> _TO DO_:
Scan the entries that follow and copy out every line containing "lacks".

------------------------------------------------

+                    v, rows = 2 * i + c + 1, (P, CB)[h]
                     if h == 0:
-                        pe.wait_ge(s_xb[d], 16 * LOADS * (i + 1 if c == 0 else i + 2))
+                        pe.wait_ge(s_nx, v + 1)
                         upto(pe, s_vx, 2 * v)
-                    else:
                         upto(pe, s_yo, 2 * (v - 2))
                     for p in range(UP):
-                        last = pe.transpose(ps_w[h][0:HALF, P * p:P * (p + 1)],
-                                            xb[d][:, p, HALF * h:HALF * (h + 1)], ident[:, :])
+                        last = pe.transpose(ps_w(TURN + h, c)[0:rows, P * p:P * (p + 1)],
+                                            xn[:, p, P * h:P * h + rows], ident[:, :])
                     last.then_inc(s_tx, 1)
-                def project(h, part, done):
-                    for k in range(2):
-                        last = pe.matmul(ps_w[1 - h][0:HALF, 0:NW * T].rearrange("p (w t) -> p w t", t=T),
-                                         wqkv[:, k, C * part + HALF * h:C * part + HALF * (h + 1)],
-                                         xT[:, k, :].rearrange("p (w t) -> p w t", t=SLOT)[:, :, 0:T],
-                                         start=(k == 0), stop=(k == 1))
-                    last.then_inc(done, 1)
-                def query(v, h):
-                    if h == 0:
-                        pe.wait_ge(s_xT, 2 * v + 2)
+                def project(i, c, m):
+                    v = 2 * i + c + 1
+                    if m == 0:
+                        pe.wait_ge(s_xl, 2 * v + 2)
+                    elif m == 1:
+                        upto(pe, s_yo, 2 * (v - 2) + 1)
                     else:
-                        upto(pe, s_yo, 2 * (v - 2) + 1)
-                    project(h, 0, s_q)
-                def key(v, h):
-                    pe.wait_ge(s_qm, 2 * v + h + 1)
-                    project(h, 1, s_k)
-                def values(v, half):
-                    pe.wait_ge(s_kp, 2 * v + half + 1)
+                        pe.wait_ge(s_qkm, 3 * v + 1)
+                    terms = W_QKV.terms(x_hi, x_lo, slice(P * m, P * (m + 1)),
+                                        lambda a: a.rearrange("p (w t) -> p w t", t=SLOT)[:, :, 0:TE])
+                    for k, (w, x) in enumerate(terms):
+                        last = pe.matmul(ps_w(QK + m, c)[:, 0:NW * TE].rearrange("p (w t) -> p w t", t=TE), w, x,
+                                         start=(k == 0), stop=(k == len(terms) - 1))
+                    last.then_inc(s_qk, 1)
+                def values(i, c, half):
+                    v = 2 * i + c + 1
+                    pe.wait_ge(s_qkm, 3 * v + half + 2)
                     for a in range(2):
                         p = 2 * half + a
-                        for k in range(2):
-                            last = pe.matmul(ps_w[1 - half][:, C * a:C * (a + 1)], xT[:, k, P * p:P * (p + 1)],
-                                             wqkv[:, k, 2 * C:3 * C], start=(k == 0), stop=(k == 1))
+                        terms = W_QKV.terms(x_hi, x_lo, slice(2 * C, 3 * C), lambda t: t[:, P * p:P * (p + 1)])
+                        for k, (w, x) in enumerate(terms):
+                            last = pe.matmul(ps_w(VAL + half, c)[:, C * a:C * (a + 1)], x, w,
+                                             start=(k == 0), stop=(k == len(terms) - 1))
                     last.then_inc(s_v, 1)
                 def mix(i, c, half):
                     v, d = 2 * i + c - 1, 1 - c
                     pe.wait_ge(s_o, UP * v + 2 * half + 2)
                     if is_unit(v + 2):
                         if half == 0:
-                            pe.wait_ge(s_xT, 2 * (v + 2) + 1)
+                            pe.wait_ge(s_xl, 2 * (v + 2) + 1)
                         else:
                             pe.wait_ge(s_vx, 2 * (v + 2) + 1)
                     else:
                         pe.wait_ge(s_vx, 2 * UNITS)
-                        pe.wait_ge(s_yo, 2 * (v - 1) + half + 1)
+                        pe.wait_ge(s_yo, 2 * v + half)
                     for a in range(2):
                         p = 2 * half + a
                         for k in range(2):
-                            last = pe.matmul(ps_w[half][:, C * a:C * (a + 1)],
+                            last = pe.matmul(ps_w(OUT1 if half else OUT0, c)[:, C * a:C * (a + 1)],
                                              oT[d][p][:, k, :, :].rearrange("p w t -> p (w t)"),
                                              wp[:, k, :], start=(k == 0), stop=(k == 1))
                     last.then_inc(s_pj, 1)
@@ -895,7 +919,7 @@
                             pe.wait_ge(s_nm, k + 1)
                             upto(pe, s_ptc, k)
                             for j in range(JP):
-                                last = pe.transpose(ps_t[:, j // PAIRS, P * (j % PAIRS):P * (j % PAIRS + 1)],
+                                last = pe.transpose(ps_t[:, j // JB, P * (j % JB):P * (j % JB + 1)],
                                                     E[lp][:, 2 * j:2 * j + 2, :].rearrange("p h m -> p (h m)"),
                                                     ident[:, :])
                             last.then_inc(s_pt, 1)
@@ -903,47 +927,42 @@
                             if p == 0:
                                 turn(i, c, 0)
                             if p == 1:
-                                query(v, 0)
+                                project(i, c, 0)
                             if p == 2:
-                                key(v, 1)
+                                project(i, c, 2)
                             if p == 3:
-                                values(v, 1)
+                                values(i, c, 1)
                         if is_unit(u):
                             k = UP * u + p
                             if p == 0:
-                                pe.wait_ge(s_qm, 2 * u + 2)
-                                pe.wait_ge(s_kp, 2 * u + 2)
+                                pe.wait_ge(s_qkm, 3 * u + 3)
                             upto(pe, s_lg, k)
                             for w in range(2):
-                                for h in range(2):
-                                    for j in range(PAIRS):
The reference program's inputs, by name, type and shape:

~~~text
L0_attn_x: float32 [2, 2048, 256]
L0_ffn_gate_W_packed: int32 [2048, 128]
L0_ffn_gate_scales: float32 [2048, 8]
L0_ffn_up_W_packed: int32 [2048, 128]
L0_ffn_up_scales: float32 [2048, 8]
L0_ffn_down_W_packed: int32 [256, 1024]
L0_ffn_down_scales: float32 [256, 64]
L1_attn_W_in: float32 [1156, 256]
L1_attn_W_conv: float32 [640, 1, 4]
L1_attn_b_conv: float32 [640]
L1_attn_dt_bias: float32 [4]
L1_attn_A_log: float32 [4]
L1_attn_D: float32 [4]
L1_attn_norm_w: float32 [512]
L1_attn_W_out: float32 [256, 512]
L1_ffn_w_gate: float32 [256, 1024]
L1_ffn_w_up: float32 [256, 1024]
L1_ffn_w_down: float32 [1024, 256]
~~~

------------------------------------------------

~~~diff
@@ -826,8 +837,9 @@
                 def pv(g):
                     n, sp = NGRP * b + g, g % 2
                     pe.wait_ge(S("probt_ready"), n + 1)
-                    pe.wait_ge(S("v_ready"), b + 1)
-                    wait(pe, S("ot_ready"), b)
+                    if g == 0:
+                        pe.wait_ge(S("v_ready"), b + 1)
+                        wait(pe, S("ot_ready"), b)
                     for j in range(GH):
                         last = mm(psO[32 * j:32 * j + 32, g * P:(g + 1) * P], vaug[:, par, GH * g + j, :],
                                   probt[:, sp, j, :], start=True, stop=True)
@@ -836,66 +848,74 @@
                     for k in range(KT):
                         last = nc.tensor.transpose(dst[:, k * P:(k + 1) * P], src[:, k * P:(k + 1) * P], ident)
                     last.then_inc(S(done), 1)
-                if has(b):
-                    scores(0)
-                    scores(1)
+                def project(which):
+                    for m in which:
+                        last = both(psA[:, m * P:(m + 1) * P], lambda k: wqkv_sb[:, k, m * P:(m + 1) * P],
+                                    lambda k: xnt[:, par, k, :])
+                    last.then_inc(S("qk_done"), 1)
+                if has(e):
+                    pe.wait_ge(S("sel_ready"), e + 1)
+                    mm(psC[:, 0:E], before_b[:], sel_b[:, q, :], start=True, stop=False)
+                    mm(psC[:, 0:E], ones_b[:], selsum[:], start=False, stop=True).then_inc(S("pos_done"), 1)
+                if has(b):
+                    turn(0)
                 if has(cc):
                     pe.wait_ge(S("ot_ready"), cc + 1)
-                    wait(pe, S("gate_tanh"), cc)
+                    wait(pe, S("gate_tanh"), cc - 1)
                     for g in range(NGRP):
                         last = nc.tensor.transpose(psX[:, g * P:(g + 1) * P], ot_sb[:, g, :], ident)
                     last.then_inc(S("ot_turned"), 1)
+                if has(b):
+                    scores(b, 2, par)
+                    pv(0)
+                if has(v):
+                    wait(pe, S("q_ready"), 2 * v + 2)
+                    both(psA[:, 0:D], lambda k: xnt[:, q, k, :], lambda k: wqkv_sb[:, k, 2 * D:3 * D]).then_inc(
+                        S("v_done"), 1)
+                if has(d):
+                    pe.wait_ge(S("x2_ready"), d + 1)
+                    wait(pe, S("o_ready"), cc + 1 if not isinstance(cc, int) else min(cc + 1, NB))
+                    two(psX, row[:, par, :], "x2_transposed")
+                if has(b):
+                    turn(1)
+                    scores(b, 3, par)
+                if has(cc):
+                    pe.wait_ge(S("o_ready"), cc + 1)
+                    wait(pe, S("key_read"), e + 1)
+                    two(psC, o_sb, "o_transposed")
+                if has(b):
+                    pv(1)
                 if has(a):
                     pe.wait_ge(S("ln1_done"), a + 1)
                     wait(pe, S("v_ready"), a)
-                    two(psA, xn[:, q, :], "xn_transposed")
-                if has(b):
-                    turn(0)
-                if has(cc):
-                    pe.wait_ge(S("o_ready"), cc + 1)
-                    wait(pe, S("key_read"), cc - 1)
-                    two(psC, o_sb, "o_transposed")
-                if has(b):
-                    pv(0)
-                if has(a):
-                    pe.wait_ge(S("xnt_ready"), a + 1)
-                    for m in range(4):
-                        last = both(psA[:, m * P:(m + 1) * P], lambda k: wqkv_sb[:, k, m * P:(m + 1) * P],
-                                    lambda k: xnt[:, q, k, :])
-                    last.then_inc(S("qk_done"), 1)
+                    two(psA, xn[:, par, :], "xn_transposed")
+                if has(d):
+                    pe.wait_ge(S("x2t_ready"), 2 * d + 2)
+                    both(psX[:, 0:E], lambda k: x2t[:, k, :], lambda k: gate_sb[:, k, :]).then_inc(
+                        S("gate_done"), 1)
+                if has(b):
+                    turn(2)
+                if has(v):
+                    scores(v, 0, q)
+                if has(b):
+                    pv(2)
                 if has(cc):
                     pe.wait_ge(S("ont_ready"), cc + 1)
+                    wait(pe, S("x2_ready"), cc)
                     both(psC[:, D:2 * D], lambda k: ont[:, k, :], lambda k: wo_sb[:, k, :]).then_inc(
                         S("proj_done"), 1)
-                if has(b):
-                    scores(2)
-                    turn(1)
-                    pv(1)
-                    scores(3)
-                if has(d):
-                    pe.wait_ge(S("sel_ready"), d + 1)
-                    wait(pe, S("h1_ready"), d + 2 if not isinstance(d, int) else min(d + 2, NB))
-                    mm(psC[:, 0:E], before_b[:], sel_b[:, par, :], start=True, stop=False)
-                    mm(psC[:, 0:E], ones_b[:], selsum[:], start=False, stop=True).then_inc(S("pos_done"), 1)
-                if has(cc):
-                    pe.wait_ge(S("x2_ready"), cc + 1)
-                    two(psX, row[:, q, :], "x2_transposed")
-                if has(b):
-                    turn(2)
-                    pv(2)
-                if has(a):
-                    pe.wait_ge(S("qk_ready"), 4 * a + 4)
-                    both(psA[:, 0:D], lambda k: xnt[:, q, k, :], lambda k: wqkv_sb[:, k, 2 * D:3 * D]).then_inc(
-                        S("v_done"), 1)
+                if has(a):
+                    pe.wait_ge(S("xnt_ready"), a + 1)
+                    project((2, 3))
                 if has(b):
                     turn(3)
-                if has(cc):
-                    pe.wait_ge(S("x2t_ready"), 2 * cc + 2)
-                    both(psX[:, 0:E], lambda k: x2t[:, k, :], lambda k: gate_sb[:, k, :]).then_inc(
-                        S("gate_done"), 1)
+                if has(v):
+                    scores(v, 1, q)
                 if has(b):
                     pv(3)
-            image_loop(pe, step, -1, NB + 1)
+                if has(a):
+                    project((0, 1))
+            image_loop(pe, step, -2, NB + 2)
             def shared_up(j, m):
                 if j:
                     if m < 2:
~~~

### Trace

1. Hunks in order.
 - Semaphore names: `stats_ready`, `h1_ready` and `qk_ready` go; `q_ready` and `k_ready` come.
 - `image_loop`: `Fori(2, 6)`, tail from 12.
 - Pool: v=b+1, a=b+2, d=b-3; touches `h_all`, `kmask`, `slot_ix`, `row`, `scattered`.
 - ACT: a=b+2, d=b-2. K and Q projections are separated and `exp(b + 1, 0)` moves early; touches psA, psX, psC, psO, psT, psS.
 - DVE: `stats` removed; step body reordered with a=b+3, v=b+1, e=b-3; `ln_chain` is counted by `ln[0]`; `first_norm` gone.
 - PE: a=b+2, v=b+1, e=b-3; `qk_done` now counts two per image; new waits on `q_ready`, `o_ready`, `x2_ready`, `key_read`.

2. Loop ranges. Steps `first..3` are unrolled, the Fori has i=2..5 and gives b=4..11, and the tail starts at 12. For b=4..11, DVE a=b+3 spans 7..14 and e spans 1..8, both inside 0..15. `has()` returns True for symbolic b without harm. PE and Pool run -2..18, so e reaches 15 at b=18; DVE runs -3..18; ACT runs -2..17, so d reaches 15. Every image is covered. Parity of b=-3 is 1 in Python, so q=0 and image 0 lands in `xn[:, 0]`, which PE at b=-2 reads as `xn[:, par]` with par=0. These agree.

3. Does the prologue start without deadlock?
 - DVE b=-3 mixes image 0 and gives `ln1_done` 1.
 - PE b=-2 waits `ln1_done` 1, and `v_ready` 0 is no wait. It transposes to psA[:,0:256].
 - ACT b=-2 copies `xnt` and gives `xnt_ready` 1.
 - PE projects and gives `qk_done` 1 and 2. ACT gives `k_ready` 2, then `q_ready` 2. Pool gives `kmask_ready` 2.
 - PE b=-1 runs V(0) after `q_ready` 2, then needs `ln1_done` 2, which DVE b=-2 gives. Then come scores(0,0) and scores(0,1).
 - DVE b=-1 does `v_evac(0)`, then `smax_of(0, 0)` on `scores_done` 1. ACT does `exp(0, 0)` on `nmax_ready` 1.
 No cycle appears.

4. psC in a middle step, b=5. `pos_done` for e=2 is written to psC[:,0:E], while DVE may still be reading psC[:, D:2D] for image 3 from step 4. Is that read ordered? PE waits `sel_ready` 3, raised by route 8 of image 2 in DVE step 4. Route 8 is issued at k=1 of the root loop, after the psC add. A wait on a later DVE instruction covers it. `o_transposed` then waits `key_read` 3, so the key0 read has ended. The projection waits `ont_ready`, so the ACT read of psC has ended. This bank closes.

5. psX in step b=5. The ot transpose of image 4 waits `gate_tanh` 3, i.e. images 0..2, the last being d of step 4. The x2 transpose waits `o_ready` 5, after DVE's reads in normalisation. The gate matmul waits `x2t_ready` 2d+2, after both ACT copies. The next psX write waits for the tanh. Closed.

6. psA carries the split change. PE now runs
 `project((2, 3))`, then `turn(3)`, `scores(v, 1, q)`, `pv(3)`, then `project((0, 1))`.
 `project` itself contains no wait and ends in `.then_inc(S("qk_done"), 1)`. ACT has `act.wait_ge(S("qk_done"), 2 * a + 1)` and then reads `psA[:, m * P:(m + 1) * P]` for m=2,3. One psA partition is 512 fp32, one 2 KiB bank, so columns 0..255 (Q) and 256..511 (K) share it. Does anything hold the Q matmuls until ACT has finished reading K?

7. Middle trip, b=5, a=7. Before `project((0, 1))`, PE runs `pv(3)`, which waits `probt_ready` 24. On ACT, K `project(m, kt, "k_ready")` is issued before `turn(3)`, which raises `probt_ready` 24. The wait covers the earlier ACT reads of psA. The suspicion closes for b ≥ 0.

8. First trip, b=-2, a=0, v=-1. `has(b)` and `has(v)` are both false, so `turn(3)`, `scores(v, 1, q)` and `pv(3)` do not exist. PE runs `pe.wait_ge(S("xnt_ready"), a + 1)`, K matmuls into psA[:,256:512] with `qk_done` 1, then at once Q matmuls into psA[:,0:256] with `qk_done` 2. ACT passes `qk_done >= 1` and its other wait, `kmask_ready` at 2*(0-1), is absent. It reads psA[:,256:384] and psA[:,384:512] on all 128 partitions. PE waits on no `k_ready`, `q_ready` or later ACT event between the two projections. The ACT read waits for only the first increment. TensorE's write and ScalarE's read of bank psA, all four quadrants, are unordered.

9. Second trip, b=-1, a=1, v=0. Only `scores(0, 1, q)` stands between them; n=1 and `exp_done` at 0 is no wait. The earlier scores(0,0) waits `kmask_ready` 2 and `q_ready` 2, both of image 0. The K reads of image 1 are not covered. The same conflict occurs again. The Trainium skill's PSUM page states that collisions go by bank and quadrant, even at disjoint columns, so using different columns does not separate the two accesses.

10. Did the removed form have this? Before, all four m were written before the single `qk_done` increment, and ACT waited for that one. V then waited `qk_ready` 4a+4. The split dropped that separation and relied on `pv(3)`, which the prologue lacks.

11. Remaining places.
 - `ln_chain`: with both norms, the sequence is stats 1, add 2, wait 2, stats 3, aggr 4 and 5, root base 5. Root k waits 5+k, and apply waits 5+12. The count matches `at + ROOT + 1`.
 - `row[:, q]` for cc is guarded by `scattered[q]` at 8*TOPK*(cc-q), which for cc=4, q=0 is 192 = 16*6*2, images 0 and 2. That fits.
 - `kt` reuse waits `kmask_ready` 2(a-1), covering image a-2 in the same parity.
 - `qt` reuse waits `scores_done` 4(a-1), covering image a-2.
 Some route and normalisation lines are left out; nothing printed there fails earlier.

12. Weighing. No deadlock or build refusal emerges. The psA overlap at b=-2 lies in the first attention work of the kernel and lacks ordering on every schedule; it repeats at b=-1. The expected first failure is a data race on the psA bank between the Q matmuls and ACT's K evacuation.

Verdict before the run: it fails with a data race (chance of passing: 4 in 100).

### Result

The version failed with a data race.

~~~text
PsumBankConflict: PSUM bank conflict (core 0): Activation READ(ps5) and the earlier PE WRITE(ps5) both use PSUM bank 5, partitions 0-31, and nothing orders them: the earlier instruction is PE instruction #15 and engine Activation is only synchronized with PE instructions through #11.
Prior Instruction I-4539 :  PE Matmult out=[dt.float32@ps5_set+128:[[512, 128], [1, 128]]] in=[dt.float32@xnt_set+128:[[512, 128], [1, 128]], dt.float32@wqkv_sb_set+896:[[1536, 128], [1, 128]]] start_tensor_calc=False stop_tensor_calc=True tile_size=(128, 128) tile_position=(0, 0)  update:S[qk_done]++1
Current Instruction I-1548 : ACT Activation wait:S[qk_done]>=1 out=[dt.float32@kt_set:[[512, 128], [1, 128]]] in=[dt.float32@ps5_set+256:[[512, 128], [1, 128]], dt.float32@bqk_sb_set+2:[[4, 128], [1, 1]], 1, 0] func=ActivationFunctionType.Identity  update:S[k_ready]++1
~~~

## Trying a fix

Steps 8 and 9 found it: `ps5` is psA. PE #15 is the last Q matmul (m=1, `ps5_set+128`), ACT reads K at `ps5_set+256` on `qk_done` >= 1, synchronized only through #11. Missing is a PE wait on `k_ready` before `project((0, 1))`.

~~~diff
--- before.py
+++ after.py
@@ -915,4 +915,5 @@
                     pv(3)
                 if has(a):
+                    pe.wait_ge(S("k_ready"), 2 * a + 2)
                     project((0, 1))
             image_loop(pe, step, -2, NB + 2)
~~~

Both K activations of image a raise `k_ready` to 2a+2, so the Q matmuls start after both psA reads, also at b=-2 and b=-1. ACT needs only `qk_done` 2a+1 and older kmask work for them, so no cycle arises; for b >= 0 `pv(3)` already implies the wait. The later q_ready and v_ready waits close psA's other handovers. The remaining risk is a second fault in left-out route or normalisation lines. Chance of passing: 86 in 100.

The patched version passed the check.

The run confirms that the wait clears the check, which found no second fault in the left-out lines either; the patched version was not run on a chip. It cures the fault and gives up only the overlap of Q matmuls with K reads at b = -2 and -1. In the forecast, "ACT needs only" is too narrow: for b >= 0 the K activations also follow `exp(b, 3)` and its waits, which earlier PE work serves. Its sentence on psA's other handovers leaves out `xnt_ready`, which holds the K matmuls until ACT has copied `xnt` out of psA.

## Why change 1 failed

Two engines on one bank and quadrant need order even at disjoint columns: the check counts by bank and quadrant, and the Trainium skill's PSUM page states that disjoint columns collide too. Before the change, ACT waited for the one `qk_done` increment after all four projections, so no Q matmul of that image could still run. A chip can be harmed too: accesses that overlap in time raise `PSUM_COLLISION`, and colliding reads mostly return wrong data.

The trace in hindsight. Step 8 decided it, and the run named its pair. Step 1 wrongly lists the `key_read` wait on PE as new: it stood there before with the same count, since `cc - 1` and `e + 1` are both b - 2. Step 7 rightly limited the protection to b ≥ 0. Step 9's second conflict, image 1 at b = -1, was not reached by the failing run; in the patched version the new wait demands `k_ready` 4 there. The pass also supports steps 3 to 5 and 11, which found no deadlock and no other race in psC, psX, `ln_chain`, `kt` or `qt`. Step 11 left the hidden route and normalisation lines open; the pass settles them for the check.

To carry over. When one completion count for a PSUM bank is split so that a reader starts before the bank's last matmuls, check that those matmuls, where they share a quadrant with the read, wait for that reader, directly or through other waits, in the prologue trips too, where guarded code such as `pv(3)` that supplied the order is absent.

------------------------------------------------

> _ANSWER_:
10. Did the removed form have this? Before, all four m were written before the single `qk_done` increment, and ACT waited for that one. V then waited `qk_ready` 4a+4. The split dropped that separation and relied on `pv(3)`, which the prologue lacks.
12. Weighing. No deadlock or build refusal emerges. The psA overlap at b=-2 lies in the first attention work of the kernel and lacks ordering on every schedule; it repeats at b=-1. The expected first failure is a data race on the psA bank between the Q matmuls and ACT's K evacuation.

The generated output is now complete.